All my data from this study can be found here:

am-checkpoints.txt : log of passwords cracked every 10 minutes
am-freq.txt : frequency count of cracked passwords
am-pass.txt : final list of cracked passwords
am-sorted.txt : list of passwords, sorted alphabetically
am.pot : oclHashcat potfile generated by the crack

thanks everyone!  you can follow me on the tweeters @deanpierce


/u/rallias has pointed out that uniq -c will do a frequency count, and I'm dumb for using a website :-)


  1. Any luck with the NTLM hashes from the domain controller? I've tried brute-forcing up to 8 characters, but don't want to run my single gpu for 2 days to try 9 characters.

    1. got about 7, then bailed. Saved the restore file for later.

  2. I wonder how much of a difference a bcrypt "workload" setting of 13 instead of 12 would make. Theoretically the time to crack a password would double, but it might be nice to put this to the test on a realistic "cracking rig" like yours. (also, how do think this machine compares to your average, reasonably sophisticated, attacker?)

    The 12 that's used by these passwords seems to be pretty standard, used in most systems as a default value. Perhaps now it's time to start considering changing our software to use a higher default? This is the whole point of bcrypt; so that we _can_ adjust the workload as hardware gets faster.

  3. 4000 is not much.

    So far I cracked 19664 hashes and I don't have any special hardware and I'm using neither JTR or Hashcat.

    I'm using the bcrypt module for python and every time I crack a hash I write it to the database (added a column to the db, it took several hours to mysql to do that).

    The difference is I din't focus on a limited range of accounts.
    I first checked for accounts where the username is also used as the password : there is a lot...If I try every hash I should have more than 600000 cracked hashes at the end.

    Then in a second time I'm testing hashes against a small list of the most common passwords... I have pretty good results too.

    1. Any chance you're willing to share?

  4. I do not have a compatible video card and I'm just trying to test this in theory. So I'm just using Hashcat. I ran the following command and it keeps stating Killed and dies after 3 minutes.

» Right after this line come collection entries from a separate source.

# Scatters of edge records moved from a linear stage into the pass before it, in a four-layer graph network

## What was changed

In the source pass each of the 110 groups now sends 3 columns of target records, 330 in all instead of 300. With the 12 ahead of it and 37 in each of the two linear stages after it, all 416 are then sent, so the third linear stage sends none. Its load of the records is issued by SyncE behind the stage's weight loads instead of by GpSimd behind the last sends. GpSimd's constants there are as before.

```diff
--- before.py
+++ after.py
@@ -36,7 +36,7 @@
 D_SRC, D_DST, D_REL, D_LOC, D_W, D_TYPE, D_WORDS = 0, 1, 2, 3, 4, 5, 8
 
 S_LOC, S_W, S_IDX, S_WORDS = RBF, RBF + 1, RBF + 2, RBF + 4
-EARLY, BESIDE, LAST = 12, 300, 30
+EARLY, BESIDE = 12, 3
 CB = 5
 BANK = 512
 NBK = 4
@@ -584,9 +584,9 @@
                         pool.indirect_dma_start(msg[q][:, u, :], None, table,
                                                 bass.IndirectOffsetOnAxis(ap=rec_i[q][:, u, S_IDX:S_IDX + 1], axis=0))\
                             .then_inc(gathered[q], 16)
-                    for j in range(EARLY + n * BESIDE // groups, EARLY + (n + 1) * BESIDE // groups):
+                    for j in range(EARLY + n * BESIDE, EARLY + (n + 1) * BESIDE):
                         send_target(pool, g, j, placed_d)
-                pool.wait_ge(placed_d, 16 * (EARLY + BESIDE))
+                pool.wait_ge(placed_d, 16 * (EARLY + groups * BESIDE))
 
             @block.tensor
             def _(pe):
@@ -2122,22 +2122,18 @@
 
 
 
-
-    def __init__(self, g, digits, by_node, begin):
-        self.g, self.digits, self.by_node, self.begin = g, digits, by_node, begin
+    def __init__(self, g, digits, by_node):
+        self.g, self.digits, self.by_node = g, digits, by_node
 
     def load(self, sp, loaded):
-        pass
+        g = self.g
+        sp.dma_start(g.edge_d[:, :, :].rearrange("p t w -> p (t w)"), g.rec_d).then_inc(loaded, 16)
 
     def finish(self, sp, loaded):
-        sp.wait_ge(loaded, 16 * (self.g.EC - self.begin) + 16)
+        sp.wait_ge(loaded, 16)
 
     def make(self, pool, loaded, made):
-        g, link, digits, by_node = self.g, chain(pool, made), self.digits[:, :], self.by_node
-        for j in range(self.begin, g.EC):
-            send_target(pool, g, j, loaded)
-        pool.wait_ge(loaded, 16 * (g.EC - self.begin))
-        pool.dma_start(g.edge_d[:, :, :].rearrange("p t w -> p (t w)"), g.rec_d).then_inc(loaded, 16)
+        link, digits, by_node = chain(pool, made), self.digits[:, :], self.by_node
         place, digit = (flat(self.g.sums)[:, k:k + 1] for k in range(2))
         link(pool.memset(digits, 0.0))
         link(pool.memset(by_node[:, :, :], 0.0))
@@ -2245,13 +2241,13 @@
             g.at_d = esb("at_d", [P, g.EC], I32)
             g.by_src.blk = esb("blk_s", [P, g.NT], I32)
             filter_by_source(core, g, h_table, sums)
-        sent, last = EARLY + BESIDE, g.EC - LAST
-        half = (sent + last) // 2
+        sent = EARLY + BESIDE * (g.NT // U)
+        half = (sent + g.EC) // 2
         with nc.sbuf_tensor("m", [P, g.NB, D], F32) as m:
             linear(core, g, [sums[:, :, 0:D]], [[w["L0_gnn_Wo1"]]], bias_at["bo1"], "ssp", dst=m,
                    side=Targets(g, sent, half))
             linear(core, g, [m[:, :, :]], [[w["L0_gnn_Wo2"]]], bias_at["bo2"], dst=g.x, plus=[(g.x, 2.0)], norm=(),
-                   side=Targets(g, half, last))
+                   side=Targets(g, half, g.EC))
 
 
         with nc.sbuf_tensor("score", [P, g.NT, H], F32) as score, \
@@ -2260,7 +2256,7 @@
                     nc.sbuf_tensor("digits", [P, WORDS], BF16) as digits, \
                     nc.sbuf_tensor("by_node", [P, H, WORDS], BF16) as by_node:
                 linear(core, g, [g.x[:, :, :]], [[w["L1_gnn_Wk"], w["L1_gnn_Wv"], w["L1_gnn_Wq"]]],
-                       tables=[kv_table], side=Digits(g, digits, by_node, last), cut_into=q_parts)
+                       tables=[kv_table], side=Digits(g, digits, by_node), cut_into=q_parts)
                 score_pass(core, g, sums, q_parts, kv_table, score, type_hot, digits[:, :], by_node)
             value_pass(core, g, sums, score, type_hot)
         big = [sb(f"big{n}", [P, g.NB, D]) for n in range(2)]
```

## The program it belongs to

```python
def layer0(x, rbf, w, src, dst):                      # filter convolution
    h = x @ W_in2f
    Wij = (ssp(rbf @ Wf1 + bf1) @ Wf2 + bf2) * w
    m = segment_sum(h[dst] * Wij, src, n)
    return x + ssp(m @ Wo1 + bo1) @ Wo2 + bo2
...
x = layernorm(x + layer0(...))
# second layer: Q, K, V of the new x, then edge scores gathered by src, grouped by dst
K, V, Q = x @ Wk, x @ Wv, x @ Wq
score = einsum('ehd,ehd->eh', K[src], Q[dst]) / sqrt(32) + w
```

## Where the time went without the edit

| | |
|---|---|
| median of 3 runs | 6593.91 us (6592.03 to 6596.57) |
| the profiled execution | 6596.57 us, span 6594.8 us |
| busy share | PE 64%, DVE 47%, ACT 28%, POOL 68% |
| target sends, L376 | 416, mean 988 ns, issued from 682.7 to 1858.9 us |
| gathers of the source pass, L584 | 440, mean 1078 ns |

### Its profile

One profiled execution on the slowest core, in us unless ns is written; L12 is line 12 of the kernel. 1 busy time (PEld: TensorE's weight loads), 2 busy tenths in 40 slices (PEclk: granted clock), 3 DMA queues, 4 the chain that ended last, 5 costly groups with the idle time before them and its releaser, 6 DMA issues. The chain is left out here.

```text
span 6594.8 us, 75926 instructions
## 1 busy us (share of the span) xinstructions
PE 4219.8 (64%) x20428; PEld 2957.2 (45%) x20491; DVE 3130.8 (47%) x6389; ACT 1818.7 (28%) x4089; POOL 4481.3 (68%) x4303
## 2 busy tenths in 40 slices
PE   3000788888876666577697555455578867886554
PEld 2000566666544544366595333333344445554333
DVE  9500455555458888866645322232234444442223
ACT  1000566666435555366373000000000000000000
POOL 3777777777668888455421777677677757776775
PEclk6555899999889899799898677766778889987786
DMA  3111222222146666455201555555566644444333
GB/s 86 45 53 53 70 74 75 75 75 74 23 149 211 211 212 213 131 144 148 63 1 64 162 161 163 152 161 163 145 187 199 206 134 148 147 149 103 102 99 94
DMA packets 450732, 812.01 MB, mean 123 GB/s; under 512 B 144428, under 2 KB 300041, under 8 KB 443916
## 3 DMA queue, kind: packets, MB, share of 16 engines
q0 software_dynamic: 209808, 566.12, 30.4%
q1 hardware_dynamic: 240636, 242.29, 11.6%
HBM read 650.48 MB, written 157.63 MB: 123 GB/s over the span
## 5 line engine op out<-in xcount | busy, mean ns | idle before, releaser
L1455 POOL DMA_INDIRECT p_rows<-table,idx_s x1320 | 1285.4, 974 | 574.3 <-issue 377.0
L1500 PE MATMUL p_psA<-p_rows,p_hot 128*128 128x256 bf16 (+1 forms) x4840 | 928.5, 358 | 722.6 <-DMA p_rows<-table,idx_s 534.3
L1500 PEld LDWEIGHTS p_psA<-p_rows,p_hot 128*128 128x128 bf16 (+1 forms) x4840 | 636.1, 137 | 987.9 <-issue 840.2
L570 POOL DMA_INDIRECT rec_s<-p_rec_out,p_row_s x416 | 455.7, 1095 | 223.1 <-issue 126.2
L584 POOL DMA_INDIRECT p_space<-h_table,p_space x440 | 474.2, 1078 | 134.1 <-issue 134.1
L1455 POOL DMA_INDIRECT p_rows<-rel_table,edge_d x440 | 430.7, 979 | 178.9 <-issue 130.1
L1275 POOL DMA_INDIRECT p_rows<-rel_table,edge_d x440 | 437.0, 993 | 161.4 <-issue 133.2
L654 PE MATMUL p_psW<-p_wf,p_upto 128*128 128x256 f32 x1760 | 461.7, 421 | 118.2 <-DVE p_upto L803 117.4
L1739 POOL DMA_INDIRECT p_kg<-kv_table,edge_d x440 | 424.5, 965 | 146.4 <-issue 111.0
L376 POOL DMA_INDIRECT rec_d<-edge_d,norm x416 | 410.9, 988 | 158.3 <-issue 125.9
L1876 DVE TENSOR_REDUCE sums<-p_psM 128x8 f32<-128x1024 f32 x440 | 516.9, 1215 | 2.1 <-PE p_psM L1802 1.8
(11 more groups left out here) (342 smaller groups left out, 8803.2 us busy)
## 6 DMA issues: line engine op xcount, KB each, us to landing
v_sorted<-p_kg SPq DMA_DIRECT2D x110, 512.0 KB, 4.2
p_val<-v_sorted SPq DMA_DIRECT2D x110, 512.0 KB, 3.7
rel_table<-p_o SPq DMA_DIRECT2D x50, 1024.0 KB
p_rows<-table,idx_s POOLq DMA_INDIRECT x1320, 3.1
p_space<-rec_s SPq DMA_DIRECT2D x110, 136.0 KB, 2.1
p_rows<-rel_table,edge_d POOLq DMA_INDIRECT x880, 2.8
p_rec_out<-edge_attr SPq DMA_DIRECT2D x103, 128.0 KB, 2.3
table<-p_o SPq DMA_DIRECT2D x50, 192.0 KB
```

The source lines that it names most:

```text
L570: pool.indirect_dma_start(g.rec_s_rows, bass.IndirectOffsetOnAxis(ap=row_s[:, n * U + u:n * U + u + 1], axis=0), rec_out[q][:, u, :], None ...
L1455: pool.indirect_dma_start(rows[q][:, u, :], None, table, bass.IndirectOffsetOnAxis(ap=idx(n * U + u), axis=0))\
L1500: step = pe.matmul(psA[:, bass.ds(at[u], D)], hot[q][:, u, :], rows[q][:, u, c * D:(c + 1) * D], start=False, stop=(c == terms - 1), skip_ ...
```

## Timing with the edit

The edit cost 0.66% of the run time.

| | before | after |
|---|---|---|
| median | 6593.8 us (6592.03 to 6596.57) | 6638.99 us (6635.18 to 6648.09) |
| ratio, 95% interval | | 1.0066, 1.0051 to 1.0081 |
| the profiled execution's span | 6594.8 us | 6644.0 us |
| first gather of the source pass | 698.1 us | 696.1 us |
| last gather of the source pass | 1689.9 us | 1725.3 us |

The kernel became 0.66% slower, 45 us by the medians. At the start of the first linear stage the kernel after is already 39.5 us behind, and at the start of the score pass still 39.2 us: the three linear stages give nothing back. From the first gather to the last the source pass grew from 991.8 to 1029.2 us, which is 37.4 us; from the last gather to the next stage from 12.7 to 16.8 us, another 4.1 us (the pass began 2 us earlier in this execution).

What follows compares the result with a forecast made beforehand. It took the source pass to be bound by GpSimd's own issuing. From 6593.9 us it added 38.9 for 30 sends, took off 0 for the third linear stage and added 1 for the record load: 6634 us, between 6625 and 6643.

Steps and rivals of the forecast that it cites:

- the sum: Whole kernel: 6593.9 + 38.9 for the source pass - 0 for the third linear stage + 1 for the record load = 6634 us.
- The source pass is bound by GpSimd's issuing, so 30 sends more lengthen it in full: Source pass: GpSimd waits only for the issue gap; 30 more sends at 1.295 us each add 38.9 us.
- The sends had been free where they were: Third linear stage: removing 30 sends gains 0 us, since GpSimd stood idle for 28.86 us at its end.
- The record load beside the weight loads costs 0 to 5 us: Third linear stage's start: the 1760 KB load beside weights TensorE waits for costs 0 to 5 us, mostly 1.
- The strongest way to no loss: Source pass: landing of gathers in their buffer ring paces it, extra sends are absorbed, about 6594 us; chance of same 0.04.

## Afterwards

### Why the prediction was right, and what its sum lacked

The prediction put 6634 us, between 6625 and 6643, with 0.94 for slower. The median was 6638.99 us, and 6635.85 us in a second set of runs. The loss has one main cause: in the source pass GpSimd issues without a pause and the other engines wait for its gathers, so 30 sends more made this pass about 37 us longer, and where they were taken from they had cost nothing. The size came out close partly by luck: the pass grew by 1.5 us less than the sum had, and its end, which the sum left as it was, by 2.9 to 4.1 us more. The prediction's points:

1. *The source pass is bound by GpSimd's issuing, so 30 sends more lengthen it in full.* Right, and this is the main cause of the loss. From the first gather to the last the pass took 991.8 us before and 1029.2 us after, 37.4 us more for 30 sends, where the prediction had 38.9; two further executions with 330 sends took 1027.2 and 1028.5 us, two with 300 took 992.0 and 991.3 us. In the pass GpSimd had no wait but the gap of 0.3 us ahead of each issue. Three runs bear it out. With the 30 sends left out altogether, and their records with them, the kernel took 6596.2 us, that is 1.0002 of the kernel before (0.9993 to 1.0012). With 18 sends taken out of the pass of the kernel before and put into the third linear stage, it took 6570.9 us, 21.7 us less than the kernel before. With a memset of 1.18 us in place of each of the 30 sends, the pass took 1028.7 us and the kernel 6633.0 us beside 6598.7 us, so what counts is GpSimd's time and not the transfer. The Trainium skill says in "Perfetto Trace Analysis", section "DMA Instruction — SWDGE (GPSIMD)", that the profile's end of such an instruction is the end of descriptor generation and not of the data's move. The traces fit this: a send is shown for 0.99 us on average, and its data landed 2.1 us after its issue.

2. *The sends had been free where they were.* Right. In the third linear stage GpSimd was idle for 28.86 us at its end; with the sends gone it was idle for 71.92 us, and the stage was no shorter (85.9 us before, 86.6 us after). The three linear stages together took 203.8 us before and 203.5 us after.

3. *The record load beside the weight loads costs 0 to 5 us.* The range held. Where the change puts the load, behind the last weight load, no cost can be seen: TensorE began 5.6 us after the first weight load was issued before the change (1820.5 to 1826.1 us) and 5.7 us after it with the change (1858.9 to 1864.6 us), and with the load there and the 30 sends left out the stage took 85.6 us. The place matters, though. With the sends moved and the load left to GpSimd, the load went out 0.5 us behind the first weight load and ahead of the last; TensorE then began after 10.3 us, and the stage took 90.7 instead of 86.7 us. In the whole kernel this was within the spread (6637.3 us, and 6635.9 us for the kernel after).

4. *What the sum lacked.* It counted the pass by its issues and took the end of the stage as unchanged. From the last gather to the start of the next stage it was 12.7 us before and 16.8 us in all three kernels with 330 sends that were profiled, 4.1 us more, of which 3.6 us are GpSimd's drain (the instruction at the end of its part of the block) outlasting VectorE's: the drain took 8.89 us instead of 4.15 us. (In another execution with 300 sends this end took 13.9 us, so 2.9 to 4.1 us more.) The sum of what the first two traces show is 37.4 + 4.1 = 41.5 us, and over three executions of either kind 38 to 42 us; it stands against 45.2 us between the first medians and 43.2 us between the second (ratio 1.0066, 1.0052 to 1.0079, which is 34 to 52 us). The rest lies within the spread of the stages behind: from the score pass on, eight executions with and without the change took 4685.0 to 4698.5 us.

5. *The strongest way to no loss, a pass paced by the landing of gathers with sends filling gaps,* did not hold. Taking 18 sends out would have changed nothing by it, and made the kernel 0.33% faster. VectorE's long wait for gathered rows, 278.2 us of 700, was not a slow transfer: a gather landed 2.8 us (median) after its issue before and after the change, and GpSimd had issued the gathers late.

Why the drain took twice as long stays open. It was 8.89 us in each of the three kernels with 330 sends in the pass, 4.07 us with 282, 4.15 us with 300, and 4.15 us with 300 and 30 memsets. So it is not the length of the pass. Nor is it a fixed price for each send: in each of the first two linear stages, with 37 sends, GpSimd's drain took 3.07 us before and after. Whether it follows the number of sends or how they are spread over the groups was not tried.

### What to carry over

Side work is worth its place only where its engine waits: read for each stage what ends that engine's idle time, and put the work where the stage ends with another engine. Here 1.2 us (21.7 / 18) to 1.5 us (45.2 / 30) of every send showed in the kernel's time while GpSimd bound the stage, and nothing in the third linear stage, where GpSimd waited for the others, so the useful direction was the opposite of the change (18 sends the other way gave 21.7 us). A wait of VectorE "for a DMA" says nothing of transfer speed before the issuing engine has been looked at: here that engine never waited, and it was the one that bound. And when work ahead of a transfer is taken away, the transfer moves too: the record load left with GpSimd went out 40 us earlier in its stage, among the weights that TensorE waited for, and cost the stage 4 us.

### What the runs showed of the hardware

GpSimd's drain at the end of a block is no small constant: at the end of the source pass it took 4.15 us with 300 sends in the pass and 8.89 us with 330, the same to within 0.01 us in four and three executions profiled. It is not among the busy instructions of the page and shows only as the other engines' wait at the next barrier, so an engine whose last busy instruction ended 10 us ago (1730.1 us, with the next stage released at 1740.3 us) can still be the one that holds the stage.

Can someone offer some insight?

    root@kali:/usr/share/hashcat# ./hashcat.bin -m3200 -a0 /root/AshleyMadison/member_login_final.txt /usr/share/wordlists/rockyou.txt --debug-file=/root/AshleyMadison/debug.txt

    Initializing hashcat v0.49 with 1 threads and 32mb segment-size...


  5. I don't know how to parse the 156 H/s speed, It seems that you checked about the first 2000 passwords from the rockyou.txt file against 6000000 hashed passwords in 5 days 3 hours. That's about 12G hashes in 5*86400 + 3*3600 seconds ... which is 27100 H/s

  6. hey, just wanna say thanks, someone i know found out their email with personal details were on the ashley madison site, that they didnt create. I downloaded the dump and got the hashed password with winhex, used oclhashcat as per your method with rockyou and 4.5 hours later on my lowly windows pc , it recovered the password.

  7. Probably a silly question: how much does it change the probability of successful brute force password cracking by knowing that bcrypt was used? I mean in a more general sense - do you really need to know the encryption method to crack, or is it moot when using these tools?